La cooperación entre EE UU y China es indispensable para resolver los grandes desafíos globales, desde el riesgo latente de un holocausto nuclear hasta el cambio climático, pasando por el terrorismo internacional, la proliferación de armas de destrucción masiva o las pandemias. La competición es ineludible en el comercio, la tecnología, el espacio, el deporte olímpico, o en muchos otros ámbitos. Para que discurra adecuadamente, las dos potencias deben consensuar las reglas del juego, en vez de que cada una intente imponer las suyas a la otra. Identificar cauces multilaterales que permitan renovar la OMC y la OMS es particularmente urgente. También lo es fijar normas para el ciberespacio que prevengan operaciones masivas de piratería electrónica como la descubierta hace escasas semanas en EE UU, y que parece haber sido obra de Rusia.

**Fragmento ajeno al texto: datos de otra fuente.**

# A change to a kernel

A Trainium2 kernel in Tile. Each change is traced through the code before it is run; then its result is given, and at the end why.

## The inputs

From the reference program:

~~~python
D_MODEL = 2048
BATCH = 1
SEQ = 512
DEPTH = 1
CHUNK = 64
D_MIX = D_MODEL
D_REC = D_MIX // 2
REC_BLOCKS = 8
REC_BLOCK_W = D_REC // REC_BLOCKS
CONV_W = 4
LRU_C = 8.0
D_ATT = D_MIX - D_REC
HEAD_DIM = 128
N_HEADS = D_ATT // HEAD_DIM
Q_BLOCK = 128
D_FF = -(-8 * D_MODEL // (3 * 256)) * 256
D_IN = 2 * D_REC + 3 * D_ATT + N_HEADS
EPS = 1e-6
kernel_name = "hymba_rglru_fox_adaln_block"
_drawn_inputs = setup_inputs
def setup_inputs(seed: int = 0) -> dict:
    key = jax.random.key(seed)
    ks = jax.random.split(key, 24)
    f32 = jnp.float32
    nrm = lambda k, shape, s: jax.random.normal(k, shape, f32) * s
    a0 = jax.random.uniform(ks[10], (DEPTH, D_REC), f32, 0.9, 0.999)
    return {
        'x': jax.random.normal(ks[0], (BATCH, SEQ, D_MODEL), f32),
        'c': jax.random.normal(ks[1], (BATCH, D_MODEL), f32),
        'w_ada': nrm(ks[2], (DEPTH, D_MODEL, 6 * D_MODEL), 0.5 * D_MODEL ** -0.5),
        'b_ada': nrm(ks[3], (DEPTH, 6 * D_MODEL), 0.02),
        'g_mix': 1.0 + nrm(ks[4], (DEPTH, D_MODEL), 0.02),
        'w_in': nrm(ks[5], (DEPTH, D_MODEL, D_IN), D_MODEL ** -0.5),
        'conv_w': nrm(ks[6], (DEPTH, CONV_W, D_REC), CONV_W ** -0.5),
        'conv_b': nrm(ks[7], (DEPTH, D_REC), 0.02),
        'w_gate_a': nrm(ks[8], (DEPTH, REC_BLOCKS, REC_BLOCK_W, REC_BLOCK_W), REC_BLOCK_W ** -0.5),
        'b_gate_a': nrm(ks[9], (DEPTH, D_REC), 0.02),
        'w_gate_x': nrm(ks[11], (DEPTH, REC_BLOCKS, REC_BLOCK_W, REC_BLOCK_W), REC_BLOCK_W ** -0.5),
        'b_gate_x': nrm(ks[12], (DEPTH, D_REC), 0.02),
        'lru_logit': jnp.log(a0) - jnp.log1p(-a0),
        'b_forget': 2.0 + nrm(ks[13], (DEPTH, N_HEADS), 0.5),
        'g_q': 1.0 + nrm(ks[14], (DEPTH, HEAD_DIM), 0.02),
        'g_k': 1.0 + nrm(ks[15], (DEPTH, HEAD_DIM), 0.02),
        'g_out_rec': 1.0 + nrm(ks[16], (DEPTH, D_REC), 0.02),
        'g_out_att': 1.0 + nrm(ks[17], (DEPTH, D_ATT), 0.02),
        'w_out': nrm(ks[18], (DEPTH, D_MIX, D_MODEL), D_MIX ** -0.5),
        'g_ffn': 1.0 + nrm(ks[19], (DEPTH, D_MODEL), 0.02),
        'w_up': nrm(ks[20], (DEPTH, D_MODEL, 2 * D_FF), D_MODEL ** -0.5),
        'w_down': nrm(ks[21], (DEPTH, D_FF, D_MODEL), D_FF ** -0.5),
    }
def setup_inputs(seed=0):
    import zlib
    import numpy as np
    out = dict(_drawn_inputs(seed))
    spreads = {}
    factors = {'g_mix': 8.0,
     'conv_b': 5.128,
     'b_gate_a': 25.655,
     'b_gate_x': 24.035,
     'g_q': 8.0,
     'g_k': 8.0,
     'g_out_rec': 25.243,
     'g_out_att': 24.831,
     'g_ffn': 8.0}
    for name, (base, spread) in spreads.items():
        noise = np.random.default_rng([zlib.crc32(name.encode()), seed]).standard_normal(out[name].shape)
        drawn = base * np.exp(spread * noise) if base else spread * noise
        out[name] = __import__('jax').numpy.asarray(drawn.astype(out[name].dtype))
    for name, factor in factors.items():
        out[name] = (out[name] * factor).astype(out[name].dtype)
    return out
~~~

Una relación construida sobre la cooperación y la competición ha de excluir la confrontación abierta iniciada por Donald Trump y sus halcones. Caricaturizando a China como amenaza existencial, la Administración Trump inició una verdadera guerra arancelaria y tecnológica contra el gigante asiático. Inevitablemente, China devolvió golpe por golpe. En una carta abierta publicada en 2019, 100 de las mejores cabezas en materia de política exterior y de seguridad estadounidense advirtieron de los peligros de esta deriva, afirmando rotundamente que “China no es un enemigo”. Tratándola como tal se destruye la confianza estratégica y se la termina convirtiendo en uno. Como advierten Jake Sullivan (consejero de Seguridad Nacional de Biden) y Kurt Campbell (designado coordinador de la Casa Blanca para el Indopacífico), este círculo vicioso bien pudiera conducir a la catástrofe.
En 1963, cinco meses antes de su muerte, el presidente John F. Kennedy pronunció uno de sus discursos más memorables. Tras haber visto, el año anterior, cómo la crisis de los misiles de Cuba abría un abismo ante sus pies, JFK llegó al convencimiento de que competir pacíficamente con la Unión Soviética era un imperativo categórico. En su discurso, que se apoyaba sobre nociones elementales de solidaridad humana, habló de la paz como “el fin racional de los hombres racionales”. Como bien sabía Kennedy, la “destrucción mutua asegurada” no es una garantía absoluta si se toma el camino de la confrontación. Aunque el contexto actual sea muy distinto a la Guerra Fría, tanto EE UU como China deberían tomar hoy buena nota y encontrar un modus vivendi antes de que se abra un nuevo abismo ante sus pies.
A este respecto, resulta fundamental que la promoción de la democracia y los derechos humanos —en la que Biden insiste acertadamente— se lleve a cabo con serenidad, coherencia y sensatez. Los esfuerzos por salvaguardar un modelo liberal y democrático de gobernanza son imprescindibles, así como los que se encaminan a impedir graves violaciones de derechos humanos. Pero tratar de imponer ciertos valores o conductas a los demás mediante “cambios de régimen”, como el que parecían querer auspiciar en China altos cargos de la Administración Trump, es algo muy distinto. Además, el auténtico compromiso con dichos valores no se demuestra esgrimiéndolos oportunista y selectivamente, como pasó en el mandato de Trump.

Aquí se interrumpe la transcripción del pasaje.